Paes’ exploits at Atlanta in 1996, ended India’s 44-year-old individual medal-drought.

Leander Paes (Image Source: tennisworldusa)

His exploits on the ATP tour notwithstanding, Leander Paes will forever be remembered as a medal winning Olympian. (Photo credit: tennisworldusa)


The Bridge Desk

Updated: 17 Jun 2024 12:54 PM GMT

As the news of Sumit Nagal’s qualification for Paris 2024 emerged, the tennis fraternity across India is bound to have heaved a sigh of relief. For the second consecutive Olympics, India will now feature in a tennis singles event.

At Tokyo 2020, Nagal had made it through to the second round, a feat so significant that it had been twenty-five years in the making.

And who had gotten deep in the tennis draw at the Olympics all those years ago?

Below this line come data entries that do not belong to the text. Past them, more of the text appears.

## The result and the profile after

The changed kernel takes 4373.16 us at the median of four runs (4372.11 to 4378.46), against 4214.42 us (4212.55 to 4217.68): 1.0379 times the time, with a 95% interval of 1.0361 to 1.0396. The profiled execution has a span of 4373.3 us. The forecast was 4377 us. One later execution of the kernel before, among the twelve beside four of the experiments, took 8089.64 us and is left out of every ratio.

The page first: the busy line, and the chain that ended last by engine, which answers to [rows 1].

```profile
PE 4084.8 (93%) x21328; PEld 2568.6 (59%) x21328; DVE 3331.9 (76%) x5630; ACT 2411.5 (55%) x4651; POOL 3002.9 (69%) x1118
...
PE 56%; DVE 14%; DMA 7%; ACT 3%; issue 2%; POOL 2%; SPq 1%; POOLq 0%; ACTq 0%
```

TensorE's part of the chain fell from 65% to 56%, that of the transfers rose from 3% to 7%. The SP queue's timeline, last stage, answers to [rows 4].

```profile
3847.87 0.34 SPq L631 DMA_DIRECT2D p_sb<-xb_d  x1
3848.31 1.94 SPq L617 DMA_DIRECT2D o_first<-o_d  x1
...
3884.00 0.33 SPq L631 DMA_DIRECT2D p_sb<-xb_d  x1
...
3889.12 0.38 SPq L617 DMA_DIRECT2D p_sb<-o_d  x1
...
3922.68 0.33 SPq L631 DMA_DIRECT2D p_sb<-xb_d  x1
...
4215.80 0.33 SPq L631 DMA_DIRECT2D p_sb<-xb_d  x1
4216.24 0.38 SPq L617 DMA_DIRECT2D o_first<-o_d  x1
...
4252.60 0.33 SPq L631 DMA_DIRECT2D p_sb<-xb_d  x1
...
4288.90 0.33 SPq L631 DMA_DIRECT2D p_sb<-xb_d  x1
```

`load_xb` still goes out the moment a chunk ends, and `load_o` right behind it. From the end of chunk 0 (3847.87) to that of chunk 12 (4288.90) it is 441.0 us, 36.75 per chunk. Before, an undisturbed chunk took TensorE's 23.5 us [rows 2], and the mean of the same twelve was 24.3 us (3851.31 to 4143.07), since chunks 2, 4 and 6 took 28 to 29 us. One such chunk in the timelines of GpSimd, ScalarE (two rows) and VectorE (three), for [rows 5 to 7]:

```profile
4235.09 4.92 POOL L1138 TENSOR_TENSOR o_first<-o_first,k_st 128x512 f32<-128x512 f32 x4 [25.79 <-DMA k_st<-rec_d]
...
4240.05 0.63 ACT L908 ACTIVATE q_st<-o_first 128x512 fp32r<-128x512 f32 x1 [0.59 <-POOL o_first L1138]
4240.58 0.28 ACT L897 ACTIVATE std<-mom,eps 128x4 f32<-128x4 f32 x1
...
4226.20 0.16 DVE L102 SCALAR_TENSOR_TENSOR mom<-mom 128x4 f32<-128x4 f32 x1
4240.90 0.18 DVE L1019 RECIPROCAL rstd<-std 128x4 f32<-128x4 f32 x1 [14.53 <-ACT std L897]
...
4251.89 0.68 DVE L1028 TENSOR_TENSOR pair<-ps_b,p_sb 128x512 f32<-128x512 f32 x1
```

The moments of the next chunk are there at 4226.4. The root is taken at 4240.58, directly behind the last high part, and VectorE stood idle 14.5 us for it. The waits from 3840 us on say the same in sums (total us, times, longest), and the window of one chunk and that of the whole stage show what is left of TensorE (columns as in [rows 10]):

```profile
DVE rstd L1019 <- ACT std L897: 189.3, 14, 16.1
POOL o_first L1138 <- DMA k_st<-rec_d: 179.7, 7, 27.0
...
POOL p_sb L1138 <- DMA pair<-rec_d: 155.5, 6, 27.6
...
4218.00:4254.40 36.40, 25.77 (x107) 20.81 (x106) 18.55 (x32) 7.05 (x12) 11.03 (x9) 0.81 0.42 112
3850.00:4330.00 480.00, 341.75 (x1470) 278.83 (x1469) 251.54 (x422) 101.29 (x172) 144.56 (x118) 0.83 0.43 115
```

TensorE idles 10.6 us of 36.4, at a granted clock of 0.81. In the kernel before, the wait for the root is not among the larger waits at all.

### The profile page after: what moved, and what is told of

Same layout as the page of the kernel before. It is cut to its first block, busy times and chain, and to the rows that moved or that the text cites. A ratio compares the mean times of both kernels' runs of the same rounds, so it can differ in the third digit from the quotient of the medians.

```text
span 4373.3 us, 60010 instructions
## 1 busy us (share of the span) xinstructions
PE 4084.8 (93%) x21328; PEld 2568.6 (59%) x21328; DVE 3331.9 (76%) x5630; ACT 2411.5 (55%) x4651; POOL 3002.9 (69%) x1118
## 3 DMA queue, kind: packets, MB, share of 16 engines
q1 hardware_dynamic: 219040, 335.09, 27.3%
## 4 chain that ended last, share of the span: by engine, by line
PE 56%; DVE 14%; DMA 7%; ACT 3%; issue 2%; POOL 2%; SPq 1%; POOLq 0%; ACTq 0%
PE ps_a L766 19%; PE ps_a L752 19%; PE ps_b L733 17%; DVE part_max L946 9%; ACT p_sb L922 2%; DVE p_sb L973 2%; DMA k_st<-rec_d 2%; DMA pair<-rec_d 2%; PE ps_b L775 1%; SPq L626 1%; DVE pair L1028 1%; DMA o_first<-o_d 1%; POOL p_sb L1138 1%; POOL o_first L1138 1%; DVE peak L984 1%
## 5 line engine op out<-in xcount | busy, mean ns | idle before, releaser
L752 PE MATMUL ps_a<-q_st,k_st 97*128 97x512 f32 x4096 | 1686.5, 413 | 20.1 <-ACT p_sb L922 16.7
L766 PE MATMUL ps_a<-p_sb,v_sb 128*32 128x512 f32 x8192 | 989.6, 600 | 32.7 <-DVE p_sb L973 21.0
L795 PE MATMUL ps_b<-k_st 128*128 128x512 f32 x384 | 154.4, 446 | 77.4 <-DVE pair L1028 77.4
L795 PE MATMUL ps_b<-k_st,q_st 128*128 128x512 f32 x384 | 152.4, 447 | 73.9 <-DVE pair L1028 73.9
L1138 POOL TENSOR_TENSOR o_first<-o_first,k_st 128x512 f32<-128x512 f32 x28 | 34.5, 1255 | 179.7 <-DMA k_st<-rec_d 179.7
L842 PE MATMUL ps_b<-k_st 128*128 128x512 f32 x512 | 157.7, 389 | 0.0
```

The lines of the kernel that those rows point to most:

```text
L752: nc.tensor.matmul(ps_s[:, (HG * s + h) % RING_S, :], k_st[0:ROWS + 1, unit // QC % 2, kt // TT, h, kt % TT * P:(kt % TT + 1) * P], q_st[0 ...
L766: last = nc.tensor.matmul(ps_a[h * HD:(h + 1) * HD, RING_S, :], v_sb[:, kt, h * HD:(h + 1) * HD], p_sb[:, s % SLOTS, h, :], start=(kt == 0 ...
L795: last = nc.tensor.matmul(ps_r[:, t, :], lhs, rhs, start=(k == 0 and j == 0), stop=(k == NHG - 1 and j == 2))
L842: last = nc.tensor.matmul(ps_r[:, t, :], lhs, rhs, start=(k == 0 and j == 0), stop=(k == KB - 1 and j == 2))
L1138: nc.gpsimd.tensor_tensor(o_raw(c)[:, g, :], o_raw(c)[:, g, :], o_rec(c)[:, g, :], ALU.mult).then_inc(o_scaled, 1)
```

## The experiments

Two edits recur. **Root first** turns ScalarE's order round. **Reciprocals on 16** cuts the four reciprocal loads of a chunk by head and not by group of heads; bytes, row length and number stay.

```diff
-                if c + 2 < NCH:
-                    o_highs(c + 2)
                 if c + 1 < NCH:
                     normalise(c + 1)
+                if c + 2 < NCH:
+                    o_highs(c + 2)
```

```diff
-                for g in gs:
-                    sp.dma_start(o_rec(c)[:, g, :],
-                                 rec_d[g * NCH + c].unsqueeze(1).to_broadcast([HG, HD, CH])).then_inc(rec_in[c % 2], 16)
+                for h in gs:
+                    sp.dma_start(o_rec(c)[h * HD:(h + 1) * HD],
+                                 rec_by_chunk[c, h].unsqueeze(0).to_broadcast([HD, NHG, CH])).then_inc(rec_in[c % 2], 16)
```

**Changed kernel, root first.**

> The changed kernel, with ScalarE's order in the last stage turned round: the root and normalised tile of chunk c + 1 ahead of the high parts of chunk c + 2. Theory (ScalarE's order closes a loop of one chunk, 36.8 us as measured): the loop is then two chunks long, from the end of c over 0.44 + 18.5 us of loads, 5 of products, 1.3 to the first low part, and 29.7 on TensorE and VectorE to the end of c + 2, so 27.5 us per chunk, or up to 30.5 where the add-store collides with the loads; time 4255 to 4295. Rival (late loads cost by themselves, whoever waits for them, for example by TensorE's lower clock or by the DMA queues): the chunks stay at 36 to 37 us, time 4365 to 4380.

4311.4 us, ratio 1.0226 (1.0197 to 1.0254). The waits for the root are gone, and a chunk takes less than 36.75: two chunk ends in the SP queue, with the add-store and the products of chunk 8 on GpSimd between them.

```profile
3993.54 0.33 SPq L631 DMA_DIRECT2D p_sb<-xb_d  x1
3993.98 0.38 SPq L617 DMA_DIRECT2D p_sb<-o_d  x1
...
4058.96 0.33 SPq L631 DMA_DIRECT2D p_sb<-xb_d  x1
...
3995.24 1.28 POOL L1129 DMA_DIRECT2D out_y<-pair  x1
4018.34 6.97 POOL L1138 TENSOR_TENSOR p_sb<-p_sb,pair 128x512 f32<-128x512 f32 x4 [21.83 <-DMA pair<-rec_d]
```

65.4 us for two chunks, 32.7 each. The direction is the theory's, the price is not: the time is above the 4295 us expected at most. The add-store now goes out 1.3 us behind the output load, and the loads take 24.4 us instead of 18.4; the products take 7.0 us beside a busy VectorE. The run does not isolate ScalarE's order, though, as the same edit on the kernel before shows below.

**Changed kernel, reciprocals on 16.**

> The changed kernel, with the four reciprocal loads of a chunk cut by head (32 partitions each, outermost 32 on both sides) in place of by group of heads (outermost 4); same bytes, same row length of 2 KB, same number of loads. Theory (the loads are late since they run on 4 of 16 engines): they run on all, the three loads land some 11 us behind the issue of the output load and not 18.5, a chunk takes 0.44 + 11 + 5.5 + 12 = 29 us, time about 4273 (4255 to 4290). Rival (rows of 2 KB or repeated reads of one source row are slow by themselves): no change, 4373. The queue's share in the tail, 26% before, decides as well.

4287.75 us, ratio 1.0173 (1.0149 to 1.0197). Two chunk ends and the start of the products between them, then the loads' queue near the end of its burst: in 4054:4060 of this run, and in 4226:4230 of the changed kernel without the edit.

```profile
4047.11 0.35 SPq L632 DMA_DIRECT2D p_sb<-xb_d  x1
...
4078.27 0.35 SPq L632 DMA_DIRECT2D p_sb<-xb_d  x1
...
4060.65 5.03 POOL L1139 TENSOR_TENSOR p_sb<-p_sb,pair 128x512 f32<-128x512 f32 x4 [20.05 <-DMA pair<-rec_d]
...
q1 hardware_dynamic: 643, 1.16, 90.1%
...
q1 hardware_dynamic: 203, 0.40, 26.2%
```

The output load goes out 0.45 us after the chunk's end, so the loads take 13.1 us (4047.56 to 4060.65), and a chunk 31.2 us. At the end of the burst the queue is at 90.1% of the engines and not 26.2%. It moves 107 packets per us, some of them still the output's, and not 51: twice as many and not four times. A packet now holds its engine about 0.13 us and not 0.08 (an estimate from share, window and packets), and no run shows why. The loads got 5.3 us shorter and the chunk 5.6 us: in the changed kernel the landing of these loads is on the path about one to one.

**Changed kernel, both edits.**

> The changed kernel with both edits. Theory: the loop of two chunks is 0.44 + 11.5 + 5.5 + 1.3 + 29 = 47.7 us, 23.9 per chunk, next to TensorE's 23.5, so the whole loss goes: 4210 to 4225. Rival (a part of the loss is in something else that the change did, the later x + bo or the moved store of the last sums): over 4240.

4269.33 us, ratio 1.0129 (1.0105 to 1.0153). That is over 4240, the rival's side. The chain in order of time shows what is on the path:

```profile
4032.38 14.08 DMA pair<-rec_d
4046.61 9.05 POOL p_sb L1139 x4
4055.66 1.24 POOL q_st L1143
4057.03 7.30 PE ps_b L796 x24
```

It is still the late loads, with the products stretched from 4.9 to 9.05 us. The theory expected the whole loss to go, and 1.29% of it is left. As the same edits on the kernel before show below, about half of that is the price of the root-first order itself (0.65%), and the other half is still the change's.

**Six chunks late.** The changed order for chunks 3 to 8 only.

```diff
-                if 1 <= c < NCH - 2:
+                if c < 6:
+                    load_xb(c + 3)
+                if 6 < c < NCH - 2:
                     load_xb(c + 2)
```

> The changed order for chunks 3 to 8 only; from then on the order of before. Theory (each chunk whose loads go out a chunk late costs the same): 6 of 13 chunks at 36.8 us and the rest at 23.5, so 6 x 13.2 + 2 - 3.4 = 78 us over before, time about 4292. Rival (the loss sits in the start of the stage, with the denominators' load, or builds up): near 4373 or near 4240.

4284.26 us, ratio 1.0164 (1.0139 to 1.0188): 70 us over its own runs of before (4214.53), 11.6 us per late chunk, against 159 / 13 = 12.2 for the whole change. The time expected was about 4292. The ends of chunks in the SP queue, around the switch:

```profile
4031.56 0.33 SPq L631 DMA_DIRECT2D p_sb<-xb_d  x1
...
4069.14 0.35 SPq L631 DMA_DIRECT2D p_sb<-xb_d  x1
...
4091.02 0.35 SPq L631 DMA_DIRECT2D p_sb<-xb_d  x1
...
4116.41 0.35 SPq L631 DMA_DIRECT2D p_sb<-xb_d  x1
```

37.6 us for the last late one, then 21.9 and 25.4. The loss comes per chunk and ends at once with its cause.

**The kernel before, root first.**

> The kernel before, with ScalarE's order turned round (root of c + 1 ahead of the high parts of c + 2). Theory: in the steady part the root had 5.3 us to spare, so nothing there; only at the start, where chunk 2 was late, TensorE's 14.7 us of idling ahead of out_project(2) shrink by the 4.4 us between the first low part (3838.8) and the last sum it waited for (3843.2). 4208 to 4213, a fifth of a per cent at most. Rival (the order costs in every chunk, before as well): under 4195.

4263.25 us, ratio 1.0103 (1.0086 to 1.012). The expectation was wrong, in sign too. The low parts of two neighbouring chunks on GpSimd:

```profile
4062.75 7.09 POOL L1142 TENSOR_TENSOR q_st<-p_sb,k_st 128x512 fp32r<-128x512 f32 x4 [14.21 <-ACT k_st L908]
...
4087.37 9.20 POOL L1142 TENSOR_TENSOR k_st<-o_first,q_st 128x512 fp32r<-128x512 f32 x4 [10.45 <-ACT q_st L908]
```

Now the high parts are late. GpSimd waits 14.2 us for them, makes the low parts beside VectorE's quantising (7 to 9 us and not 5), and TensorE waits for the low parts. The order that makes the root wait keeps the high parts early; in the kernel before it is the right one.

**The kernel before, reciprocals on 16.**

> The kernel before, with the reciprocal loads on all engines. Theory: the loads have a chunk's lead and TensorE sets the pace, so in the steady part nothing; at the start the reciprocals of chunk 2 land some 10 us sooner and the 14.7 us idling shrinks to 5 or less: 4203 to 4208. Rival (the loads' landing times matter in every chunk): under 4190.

A certain Leander Paes, who incidentally turns 51 today.

A prodigious talent

Born in Kolkata on 17 June, 1973, Leander was surrounded by sportspersons. His father, Vece Paes, played hockey, and mother Jennifer Paes, played competitive basketball. Such was their proficiency that Vece Paes represented India in 1972 Munich Olympics and won bronze. Meanwhile, Jennifer led the Indian basketball team in the Asian Basketball Championship, 1980.

Sports, therefore, came naturally to the young Leander.

At 12-years of age, Paes’ father enrolled him at the Britannia Amitraj Academy in what was then Madras. It was here that youngster’s prodigious talent emerged.

And soon enough, he was on the global junior circuit, competing and winning. Paes won two Junior Grand Slam titles - a Junior US Open and a Junior Wimbledon title - enroute to becoming the world junior number one.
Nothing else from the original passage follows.